Male sterility is an important factor in improving crop quality and yield through heterosis breeding. In this study, we analyzed the transcriptomes of male fertile (MF) and male sterile (MS) alfalfa flower buds using the Illumina HiSeq™ 4000 platform. A total of 54.05 million clean reads were generated and assembled into 65,777 unigenes with an average length of 874 bp. The differentially expressed genes (DEGs) between the MF and MS flowers at three stages of pollen development were identified, and there were 3832, 5678 and 5925 DEGs respectively in stages 1, 2 and 3. GO and KEGG functional enrichment analysis revealed 12, 12, 6 and 12 key branch-point genes involved in circadian rhythm, transcription factors, pollen development and flavonoid biosynthesis. Our findings provide novel insights into the mechanism of male sterility in alfalfa.
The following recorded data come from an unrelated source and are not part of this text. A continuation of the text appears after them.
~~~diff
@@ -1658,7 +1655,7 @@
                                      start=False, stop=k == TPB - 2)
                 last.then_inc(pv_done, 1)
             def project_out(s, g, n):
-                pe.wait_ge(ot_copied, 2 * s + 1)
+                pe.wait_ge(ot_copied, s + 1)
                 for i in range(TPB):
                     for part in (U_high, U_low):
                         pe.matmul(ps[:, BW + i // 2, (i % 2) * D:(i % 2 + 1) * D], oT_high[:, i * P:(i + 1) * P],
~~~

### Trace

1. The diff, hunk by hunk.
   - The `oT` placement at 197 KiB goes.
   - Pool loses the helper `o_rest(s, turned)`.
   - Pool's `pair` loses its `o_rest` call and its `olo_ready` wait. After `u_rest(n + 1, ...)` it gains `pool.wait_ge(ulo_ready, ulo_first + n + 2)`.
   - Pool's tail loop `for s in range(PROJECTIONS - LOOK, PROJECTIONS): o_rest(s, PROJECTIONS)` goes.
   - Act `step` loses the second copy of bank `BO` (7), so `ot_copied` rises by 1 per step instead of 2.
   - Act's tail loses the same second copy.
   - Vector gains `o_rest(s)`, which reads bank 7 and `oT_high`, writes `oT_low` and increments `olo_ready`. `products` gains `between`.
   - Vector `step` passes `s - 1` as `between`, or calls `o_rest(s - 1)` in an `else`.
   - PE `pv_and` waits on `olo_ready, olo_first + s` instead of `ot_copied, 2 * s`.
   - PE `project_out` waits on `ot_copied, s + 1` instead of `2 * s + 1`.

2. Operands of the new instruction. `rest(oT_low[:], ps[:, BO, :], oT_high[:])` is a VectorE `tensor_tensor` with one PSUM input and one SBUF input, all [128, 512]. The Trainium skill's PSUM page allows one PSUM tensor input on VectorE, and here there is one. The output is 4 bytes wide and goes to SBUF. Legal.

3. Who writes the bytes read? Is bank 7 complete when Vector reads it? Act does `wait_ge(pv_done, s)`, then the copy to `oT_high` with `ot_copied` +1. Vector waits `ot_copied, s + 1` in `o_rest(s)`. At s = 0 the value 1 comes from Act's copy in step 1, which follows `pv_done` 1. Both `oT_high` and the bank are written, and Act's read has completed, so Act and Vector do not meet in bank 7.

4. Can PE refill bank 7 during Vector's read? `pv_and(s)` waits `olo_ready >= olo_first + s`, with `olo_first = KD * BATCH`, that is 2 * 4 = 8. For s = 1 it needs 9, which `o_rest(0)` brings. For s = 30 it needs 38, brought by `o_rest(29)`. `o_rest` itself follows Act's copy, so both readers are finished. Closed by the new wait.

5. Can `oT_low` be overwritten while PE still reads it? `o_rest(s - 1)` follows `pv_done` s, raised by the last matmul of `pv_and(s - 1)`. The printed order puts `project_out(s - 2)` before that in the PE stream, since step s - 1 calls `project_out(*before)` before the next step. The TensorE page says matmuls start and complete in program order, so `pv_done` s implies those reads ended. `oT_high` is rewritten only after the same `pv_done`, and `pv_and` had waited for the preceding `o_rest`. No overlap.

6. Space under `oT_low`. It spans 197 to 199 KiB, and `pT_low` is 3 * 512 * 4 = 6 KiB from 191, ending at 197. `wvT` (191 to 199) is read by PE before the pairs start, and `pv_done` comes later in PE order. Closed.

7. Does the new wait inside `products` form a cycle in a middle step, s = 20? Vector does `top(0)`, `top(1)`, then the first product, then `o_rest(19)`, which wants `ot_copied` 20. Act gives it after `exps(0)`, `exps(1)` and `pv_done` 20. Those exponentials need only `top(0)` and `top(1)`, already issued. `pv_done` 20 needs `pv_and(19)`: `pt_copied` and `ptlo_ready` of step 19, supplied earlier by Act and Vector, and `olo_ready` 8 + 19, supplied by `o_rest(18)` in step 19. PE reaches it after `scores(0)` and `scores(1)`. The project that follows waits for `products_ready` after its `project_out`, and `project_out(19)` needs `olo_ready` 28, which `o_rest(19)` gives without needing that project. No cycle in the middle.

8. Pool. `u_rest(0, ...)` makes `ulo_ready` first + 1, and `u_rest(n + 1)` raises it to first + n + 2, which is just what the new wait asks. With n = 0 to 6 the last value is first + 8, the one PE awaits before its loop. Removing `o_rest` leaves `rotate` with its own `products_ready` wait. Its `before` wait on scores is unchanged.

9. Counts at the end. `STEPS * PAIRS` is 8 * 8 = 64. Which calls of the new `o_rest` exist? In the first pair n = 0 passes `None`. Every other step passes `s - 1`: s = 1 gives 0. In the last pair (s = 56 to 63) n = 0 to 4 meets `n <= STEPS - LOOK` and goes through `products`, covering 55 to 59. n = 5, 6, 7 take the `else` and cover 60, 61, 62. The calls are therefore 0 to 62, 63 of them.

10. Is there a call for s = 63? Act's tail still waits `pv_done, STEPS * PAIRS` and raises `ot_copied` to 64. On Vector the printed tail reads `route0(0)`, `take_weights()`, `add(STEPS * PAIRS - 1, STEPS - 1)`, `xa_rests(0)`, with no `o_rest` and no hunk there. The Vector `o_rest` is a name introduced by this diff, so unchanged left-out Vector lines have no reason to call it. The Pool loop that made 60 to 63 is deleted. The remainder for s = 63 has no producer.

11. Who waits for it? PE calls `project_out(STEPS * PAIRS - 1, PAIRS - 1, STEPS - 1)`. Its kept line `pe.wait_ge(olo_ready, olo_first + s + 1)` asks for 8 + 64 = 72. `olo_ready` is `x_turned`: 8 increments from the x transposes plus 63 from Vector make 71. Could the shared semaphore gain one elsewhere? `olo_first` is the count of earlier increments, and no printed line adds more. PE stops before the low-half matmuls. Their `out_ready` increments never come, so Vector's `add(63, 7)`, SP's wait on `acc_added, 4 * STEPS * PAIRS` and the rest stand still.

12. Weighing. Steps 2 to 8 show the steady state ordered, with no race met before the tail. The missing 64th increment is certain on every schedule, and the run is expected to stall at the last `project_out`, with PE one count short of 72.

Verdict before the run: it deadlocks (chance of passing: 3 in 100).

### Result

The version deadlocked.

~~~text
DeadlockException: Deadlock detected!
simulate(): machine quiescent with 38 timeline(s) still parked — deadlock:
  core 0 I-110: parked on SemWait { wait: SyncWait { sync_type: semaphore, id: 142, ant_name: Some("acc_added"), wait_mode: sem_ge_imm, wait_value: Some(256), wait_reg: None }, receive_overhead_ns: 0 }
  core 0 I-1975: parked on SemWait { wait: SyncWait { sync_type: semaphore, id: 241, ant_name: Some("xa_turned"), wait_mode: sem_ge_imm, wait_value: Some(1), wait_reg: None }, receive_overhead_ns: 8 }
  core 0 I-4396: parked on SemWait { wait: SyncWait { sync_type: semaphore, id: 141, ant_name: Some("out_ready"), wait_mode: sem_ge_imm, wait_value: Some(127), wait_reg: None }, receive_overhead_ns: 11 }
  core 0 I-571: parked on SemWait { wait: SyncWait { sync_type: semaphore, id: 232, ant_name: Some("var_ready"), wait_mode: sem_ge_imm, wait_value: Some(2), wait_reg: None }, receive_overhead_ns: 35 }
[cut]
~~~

雄性不育是通过杂种优势育种提高作物品质和产量的重要因素。在本研究中，我们使用 Illumina HiSeq™ 4000 平台分析了雄性可育 (MF) 和雄性不育 (MS) 苜蓿花蕾的转录组。总共生成了 5405 万条干净的 reads，并组装成 65777 个 unigenes，平均长度为 874 bp。鉴定了花粉发育三个阶段的MF和MS花之间的差异表达基因（DEGs），在第1、2和3阶段分别有3832、5678和5925个DEGs。GO和KEGG功能富集分析显示12、12 , 6 和 12 个关键分支点基因参与昼夜节律、转录因子、花粉发育和类黄酮生物合成。我们的研究结果为苜蓿雄性不育的机制提供了新的见解。